Mit dem Preis sollen herausragende Geschäftsberichte nicht börsennotierter Familien- und Stiftungsunternehmen ausgezeichnet werden. Initiatoren sind die Kommunikationsagentur Ergo und die Wirtschaftsprüfungsgesellschaft PKF Fasselt Schlage Lang und Stolz.

Das Handelsblatt ist Partner der Initiative. 240 Geschäftsberichte großer Familienunternehmen wurden untersucht - von Haniel über Heraeus und Melitta bis Boehringer Ingelheim. Sie mussten sich an einem Katalog mit 70 Kriterien messen: Neben Transparenz gehörten Inhalt, Struktur und Sprache sowie Gestaltung und Nutzerfreundlichkeit dazu.

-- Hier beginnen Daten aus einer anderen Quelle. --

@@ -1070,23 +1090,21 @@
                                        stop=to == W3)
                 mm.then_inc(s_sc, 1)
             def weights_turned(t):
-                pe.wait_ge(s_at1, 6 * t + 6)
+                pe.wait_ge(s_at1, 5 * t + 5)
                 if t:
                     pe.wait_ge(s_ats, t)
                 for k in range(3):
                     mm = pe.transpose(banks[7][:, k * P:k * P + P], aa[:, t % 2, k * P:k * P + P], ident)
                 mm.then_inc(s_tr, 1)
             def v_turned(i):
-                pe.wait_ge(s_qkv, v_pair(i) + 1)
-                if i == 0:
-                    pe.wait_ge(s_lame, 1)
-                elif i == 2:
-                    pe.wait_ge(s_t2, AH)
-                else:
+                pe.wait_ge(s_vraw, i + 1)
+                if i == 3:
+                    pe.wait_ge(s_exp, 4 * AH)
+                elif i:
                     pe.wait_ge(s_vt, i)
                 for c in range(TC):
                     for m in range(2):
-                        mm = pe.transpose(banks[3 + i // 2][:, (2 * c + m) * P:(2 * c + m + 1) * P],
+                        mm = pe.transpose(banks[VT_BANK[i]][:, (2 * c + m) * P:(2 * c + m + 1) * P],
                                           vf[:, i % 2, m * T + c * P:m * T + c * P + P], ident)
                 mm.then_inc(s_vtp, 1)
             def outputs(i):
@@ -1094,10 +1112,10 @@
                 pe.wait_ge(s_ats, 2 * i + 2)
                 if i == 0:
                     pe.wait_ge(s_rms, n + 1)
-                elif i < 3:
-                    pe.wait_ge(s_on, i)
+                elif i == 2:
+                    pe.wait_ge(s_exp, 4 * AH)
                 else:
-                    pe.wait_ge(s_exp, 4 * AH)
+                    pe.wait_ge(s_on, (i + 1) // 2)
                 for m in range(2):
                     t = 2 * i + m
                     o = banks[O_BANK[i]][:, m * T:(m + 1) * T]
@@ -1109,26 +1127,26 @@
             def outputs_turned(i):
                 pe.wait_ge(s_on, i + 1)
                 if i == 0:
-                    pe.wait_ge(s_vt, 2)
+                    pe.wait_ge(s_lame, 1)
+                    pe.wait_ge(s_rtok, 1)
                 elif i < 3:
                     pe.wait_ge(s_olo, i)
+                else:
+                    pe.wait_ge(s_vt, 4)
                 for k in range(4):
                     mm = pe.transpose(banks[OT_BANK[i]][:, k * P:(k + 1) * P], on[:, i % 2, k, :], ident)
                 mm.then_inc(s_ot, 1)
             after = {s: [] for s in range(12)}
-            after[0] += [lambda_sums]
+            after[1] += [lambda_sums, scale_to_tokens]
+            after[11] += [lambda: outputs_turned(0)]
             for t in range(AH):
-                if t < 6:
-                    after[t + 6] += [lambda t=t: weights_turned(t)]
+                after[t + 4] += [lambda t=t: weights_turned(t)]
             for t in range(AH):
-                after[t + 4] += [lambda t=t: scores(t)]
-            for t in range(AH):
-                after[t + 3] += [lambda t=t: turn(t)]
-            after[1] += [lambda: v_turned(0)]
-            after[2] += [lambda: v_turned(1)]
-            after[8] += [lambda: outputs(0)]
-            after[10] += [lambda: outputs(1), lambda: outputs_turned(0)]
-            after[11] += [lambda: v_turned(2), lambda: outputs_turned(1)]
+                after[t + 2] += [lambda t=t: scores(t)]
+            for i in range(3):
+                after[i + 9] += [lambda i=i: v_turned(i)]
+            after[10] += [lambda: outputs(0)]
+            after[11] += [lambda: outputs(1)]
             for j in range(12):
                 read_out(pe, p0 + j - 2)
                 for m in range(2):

Die Bandbreite ist groß: Von einem 283-seitigen Werk bis zu dünnen Heftchen reichen die Berichte. Manche sind puristische Finanzberichte, andere wirken wie ein Messestand im Printformat. Viele Firmen verraten nur wenig über ihre Erträge, sie wollen Konkurrenz und Kunden nicht unnötig schlau machen. Andererseits zeigte sich: "Familienunternehmen müssen keine Rücksicht auf Aktienkurse nehmen. Daher wird in ihren Geschäftsberichten und besonders in den Prognosen öfter Klartext geredet", sagt Ergo-Geschäftsführer Andreas Martin.